§ Work item:
Would you return, word for word, the lines of the data below from the line with "L0_ffn_sw3: bfloat16 [256, 512]" through the line with "dve.memset(ones[:, :], 1.0).then_inc(ones_ready, 1)", and no others?

Information provided: Begin

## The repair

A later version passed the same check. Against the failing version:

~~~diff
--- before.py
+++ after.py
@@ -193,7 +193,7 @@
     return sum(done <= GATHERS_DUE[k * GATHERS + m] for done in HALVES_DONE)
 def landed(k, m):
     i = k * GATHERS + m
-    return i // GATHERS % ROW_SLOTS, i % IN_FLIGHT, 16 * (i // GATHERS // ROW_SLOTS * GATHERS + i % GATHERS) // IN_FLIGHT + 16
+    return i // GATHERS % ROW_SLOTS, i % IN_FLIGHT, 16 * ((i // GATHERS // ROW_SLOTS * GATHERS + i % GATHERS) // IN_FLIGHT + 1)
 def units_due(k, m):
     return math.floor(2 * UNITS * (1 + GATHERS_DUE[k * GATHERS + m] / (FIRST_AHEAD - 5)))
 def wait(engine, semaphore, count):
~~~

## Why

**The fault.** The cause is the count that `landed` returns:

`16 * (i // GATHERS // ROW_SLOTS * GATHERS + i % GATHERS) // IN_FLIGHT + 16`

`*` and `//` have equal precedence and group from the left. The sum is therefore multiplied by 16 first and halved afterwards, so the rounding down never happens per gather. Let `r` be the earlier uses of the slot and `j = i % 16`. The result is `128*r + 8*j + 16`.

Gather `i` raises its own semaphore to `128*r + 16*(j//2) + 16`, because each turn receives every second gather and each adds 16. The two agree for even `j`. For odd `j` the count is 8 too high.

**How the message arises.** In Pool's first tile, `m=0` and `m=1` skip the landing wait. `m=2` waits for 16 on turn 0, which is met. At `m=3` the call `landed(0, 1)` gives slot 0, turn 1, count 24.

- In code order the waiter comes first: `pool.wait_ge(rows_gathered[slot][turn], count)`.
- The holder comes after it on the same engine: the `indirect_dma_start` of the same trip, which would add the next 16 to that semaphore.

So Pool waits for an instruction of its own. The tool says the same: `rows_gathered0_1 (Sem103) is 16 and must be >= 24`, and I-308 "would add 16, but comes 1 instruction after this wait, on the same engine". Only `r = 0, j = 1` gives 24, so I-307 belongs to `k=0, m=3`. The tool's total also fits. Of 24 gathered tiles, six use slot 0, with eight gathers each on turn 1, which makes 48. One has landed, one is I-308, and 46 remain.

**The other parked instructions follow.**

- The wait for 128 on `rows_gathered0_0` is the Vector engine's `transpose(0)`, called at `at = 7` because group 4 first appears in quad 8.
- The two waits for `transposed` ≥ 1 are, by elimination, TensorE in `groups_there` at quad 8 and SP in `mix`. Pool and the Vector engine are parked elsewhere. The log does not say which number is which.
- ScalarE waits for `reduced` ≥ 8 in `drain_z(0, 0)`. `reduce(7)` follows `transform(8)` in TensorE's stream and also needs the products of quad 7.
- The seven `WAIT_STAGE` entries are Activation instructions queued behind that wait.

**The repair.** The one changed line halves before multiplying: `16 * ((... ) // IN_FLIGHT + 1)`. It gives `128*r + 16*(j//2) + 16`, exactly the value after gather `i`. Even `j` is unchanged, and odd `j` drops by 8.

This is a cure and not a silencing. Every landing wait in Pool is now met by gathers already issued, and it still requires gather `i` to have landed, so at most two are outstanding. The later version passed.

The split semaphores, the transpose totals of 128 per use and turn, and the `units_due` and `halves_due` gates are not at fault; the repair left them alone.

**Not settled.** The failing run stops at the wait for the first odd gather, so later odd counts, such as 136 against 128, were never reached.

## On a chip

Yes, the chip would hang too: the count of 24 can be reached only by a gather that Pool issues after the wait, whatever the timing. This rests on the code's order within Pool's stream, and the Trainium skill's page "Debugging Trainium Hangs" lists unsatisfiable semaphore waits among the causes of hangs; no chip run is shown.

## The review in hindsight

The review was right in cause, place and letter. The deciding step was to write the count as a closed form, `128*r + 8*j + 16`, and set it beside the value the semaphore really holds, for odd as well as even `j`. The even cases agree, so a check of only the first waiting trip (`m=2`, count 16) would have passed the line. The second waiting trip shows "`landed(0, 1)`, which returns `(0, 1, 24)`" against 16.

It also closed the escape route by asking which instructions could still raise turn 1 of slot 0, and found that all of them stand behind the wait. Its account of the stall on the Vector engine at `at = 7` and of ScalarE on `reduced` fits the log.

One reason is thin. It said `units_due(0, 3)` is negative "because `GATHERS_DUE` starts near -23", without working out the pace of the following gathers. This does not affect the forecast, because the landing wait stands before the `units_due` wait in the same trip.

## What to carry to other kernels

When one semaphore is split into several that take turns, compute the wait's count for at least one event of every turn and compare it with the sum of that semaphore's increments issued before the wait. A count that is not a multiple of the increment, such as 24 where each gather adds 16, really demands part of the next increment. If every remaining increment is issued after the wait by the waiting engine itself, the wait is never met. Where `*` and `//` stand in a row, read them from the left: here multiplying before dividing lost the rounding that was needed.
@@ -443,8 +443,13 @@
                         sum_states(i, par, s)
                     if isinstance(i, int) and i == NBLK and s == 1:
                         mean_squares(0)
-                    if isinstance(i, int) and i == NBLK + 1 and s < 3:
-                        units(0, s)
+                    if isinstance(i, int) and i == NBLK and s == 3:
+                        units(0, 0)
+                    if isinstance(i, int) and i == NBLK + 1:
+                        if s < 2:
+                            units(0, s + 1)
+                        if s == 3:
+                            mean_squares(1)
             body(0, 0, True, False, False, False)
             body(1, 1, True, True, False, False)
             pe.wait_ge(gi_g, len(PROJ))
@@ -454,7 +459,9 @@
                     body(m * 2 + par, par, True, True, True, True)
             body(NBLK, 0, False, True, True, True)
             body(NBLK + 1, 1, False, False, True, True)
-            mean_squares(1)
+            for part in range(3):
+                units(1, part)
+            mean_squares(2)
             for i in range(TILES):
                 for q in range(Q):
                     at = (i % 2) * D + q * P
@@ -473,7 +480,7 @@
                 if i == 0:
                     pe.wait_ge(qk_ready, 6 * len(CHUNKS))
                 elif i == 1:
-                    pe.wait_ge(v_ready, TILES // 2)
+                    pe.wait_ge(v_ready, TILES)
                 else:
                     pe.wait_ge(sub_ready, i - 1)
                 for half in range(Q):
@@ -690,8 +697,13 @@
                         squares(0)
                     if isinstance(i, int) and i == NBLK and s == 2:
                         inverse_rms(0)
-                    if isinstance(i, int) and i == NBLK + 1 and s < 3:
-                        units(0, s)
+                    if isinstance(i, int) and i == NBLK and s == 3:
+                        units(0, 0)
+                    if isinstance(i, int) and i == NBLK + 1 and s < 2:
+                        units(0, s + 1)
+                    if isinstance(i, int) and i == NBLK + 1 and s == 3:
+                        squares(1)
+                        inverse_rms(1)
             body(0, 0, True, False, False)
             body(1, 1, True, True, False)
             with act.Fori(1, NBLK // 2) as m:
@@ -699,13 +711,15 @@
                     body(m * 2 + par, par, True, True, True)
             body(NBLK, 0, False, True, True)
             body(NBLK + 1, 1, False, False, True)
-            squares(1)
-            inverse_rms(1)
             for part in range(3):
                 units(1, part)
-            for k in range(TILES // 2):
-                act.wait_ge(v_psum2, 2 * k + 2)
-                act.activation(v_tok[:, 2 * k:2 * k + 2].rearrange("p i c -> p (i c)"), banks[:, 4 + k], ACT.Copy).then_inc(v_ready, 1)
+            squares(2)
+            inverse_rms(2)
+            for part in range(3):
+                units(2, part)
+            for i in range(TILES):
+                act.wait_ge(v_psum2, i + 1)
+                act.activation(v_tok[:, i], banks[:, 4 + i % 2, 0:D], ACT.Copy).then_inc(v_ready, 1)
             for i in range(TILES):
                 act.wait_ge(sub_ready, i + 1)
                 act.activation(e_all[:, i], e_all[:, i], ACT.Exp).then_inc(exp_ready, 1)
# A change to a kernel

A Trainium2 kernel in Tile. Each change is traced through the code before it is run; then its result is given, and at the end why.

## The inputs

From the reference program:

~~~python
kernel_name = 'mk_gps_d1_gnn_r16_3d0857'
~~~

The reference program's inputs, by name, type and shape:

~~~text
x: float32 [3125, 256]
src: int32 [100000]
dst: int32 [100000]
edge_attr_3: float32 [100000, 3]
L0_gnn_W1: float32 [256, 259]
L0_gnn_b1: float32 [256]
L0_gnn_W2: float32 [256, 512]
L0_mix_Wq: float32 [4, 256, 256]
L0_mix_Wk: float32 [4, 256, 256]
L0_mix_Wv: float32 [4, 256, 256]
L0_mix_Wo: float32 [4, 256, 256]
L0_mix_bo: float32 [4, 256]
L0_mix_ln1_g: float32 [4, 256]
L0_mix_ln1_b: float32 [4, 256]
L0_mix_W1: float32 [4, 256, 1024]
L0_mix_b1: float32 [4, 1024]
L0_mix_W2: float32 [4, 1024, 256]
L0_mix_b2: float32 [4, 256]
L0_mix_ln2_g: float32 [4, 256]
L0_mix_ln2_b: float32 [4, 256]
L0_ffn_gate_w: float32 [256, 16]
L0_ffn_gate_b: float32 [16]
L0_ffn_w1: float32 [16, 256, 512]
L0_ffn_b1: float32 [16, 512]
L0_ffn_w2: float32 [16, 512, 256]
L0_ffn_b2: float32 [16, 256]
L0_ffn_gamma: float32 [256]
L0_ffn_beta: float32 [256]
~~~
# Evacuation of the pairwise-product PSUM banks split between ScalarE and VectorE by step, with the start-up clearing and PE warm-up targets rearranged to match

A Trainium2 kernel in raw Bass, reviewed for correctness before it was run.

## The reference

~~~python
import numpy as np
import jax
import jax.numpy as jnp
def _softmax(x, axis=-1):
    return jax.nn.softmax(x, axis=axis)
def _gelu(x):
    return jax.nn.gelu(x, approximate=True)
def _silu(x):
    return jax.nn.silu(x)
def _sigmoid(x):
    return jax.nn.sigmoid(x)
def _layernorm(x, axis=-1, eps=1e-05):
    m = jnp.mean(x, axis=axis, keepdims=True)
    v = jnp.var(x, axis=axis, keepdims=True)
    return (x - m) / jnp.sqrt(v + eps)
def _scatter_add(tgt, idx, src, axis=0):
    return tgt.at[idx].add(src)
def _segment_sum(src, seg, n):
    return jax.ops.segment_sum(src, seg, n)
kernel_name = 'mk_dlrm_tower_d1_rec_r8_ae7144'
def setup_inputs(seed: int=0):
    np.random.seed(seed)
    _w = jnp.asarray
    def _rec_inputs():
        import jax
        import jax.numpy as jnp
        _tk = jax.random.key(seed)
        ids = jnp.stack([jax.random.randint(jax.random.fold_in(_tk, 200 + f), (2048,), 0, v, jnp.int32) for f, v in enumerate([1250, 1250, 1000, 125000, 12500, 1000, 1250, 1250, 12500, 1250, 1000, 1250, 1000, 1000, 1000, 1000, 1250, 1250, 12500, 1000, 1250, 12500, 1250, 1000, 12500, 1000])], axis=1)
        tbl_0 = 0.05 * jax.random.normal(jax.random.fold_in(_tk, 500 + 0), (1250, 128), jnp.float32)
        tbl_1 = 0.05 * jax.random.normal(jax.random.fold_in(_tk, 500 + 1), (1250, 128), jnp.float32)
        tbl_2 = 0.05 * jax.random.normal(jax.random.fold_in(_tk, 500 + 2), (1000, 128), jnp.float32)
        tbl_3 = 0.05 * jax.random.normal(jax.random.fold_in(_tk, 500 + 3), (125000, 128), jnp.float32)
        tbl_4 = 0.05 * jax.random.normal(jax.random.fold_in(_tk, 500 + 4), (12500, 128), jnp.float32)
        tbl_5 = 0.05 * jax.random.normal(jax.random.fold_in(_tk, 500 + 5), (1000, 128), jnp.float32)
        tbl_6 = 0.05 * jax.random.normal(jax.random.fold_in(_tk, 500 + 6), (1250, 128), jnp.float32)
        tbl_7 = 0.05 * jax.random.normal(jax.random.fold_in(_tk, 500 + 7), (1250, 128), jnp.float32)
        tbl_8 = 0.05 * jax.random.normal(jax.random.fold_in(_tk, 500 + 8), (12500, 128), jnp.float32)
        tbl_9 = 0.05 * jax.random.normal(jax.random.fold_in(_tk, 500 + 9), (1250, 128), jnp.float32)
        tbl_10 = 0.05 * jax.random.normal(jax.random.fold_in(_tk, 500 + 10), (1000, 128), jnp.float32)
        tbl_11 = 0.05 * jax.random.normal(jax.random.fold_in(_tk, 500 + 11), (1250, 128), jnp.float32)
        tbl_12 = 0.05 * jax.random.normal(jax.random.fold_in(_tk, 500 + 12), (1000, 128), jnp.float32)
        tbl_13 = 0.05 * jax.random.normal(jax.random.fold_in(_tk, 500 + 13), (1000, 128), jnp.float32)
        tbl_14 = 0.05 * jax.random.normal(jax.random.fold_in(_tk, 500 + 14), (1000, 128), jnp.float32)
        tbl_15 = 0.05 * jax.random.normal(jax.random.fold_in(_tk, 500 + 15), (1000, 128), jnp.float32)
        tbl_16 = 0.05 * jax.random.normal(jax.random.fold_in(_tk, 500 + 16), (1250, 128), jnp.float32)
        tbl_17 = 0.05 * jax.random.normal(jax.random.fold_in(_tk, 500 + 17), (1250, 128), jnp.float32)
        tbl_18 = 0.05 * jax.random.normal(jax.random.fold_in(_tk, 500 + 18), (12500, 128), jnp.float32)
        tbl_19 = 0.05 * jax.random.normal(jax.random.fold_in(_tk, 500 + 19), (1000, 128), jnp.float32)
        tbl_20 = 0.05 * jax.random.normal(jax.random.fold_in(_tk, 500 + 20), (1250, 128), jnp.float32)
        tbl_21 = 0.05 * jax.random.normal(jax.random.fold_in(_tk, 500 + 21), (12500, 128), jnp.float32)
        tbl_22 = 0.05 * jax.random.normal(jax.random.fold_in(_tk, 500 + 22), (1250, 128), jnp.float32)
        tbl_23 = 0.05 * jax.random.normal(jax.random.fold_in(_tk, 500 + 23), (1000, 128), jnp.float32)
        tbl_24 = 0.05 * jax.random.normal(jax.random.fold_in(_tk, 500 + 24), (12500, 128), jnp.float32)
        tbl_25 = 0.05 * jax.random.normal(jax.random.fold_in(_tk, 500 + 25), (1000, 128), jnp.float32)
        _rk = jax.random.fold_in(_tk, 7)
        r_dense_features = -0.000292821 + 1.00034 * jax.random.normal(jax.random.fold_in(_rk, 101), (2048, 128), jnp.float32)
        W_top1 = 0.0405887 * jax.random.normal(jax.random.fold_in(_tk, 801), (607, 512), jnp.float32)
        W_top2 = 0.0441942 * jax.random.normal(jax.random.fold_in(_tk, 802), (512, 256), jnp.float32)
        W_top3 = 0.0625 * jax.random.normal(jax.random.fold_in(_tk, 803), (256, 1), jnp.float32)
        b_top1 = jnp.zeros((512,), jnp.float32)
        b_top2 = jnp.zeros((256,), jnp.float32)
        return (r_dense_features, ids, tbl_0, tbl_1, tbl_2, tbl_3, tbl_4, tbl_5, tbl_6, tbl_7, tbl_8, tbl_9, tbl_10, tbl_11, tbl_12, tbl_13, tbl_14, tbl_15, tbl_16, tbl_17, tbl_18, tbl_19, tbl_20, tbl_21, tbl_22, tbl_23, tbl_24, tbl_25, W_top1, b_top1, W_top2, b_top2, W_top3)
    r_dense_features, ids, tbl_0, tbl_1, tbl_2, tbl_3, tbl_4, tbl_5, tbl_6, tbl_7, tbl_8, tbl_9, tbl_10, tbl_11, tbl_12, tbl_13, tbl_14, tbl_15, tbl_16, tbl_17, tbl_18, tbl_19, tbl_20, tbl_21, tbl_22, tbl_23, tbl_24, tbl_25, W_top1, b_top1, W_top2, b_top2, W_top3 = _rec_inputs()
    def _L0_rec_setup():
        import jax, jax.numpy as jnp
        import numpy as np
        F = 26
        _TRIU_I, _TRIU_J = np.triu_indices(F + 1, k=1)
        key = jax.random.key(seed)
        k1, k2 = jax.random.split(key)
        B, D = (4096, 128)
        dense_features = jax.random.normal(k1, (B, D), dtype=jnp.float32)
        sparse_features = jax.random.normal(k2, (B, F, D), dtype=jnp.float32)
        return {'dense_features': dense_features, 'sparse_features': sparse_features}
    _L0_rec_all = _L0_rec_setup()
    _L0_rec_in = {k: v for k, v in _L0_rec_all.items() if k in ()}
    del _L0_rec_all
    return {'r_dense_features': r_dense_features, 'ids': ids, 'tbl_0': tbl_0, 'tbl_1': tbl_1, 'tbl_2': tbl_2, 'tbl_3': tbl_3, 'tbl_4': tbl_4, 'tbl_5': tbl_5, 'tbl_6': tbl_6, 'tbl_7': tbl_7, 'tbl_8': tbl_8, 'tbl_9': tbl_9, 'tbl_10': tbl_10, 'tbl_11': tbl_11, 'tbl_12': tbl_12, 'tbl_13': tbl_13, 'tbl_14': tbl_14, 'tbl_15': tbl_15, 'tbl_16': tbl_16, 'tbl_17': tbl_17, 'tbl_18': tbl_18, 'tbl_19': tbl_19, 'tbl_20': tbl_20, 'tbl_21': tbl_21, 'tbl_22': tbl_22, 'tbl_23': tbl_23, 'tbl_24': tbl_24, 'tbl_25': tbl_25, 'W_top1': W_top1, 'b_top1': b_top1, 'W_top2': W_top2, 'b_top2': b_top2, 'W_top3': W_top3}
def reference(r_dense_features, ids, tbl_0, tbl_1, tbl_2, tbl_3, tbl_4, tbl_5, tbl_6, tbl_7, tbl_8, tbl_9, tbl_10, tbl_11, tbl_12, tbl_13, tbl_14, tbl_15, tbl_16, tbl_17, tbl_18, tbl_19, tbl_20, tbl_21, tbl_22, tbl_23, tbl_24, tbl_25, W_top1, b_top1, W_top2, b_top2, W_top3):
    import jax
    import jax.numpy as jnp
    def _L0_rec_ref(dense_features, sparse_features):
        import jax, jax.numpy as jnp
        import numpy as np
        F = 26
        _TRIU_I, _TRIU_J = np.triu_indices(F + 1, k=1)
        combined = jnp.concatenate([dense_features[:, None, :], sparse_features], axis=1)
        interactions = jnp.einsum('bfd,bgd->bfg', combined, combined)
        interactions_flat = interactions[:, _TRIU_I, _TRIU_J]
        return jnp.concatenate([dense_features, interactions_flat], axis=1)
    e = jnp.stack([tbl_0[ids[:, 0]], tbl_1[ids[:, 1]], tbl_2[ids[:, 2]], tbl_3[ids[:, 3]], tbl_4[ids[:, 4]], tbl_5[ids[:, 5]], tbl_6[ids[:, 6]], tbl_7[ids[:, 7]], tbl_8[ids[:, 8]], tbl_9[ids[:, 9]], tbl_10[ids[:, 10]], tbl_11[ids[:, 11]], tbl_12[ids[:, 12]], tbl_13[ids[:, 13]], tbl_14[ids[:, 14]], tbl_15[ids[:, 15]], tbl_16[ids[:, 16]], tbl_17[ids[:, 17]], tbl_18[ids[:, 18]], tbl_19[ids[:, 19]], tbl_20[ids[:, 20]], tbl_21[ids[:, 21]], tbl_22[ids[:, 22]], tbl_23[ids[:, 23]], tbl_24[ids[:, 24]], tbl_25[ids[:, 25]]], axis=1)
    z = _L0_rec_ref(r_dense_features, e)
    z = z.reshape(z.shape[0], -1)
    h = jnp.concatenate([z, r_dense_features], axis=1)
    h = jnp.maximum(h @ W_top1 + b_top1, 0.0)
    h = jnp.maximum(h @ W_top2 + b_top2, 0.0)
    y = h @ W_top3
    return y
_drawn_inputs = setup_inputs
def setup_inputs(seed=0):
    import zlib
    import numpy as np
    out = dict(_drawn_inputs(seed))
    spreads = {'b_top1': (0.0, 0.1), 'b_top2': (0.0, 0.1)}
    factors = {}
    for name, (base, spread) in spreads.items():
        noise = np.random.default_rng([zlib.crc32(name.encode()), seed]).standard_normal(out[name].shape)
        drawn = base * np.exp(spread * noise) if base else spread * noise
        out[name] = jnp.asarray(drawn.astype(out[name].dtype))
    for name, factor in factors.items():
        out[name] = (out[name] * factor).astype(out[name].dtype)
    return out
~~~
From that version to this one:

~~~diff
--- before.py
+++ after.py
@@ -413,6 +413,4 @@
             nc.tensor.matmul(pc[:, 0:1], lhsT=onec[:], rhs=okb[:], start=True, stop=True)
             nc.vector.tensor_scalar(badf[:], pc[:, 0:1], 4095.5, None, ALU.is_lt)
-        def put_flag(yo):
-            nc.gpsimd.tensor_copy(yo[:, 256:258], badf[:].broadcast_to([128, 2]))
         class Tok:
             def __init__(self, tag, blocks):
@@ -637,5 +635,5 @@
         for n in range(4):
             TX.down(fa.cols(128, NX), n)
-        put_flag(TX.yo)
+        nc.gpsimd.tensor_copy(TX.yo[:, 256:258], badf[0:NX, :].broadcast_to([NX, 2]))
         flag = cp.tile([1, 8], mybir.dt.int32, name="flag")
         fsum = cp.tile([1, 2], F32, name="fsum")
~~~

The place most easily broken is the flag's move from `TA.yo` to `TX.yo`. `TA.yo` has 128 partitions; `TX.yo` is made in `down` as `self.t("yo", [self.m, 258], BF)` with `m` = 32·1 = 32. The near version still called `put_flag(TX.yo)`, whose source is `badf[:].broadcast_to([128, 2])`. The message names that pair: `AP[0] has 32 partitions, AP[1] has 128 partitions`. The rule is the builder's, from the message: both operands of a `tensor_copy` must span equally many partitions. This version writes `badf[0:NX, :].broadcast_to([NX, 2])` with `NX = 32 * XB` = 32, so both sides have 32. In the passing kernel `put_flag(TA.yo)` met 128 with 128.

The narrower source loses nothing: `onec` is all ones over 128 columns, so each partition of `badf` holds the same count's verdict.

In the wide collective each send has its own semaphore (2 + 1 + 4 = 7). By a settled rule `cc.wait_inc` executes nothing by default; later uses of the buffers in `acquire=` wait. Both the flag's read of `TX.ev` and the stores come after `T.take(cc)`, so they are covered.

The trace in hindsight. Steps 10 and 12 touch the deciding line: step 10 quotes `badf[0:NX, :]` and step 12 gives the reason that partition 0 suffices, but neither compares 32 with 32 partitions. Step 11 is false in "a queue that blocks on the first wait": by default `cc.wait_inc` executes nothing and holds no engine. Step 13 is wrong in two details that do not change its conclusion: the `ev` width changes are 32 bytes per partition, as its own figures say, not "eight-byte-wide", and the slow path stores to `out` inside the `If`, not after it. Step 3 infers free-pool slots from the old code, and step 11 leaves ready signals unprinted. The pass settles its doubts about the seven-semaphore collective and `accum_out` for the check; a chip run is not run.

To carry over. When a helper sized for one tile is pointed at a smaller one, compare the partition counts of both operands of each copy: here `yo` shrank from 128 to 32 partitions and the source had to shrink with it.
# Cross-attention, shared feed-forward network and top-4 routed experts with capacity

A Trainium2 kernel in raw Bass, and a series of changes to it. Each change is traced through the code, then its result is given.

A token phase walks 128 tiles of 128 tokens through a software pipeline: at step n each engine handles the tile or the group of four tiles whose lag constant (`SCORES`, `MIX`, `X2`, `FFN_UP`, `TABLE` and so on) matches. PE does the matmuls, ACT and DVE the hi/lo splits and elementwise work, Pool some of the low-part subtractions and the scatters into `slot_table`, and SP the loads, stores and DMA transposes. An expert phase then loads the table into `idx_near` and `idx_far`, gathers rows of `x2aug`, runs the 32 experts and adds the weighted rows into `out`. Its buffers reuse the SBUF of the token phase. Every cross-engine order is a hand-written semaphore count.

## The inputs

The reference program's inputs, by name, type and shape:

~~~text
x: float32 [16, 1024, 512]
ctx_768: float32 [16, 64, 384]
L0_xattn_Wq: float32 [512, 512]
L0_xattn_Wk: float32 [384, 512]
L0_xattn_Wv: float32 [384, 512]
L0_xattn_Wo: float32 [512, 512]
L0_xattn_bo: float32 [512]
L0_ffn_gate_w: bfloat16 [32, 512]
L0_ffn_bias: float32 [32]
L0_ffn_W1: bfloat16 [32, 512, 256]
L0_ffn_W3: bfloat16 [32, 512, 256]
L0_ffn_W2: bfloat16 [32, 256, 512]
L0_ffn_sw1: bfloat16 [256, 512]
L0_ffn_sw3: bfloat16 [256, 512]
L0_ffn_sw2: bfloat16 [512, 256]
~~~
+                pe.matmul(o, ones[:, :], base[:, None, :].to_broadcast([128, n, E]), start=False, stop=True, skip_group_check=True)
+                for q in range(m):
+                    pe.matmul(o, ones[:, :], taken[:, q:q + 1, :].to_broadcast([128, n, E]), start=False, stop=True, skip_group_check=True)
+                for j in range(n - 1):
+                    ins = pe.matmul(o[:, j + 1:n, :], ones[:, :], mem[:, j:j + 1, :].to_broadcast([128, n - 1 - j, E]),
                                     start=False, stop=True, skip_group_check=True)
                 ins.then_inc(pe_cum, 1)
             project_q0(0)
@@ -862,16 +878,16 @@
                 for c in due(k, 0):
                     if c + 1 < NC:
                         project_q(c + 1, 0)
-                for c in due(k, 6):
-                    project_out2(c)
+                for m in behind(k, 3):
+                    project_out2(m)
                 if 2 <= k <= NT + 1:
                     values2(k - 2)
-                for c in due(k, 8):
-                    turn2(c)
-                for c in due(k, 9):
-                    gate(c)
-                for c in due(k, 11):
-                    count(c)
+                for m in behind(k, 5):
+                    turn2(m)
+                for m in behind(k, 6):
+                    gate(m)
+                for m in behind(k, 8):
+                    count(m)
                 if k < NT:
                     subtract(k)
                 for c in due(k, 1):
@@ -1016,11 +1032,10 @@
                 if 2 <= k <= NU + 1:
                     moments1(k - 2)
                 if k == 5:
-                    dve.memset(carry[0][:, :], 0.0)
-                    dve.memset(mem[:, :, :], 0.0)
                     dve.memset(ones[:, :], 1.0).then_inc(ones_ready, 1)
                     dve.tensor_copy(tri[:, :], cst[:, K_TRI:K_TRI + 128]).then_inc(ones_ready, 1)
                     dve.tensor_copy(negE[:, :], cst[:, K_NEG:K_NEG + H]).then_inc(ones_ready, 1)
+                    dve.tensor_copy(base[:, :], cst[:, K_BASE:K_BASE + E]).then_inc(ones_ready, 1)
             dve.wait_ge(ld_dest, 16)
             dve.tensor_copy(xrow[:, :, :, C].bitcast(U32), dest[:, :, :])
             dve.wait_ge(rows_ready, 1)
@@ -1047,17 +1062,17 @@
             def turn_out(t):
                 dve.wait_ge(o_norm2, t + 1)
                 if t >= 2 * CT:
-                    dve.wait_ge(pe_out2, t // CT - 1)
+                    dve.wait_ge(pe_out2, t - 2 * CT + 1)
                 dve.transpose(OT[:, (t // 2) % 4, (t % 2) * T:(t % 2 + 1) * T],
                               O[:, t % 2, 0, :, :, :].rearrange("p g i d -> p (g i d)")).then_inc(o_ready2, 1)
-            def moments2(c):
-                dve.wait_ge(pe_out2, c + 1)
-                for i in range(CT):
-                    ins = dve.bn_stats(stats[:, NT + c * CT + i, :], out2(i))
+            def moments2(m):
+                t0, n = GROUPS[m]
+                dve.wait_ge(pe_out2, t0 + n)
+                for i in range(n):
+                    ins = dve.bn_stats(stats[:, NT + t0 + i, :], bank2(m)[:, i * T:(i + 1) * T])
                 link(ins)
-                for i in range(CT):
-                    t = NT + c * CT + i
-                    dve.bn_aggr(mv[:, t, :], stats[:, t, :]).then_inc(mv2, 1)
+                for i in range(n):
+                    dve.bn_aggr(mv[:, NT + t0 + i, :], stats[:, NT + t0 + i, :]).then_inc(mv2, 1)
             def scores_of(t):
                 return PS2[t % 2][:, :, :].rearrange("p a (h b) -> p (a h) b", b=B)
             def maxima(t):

Information provided: End

§ Task solution:
L0_ffn_sw3: bfloat16 [256, 512]
L0_ffn_sw2: bfloat16 [512, 256]
~~~
+                pe.matmul(o, ones[:, :], base[:, None, :].to_broadcast([128, n, E]), start=False, stop=True, skip_group_check=True)
+                for q in range(m):
+                    pe.matmul(o, ones[:, :], taken[:, q:q + 1, :].to_broadcast([128, n, E]), start=False, stop=True, skip_group_check=True)
+                for j in range(n - 1):
+                    ins = pe.matmul(o[:, j + 1:n, :], ones[:, :], mem[:, j:j + 1, :].to_broadcast([128, n - 1 - j, E]),
                                     start=False, stop=True, skip_group_check=True)
                 ins.then_inc(pe_cum, 1)
             project_q0(0)
@@ -862,16 +878,16 @@
                 for c in due(k, 0):
                     if c + 1 < NC:
                         project_q(c + 1, 0)
-                for c in due(k, 6):
-                    project_out2(c)
+                for m in behind(k, 3):
+                    project_out2(m)
                 if 2 <= k <= NT + 1:
                     values2(k - 2)
-                for c in due(k, 8):
-                    turn2(c)
-                for c in due(k, 9):
-                    gate(c)
-                for c in due(k, 11):
-                    count(c)
+                for m in behind(k, 5):
+                    turn2(m)
+                for m in behind(k, 6):
+                    gate(m)
+                for m in behind(k, 8):
+                    count(m)
                 if k < NT:
                     subtract(k)
                 for c in due(k, 1):
@@ -1016,11 +1032,10 @@
                 if 2 <= k <= NU + 1:
                     moments1(k - 2)
                 if k == 5:
-                    dve.memset(carry[0][:, :], 0.0)
-                    dve.memset(mem[:, :, :], 0.0)
                     dve.memset(ones[:, :], 1.0).then_inc(ones_ready, 1)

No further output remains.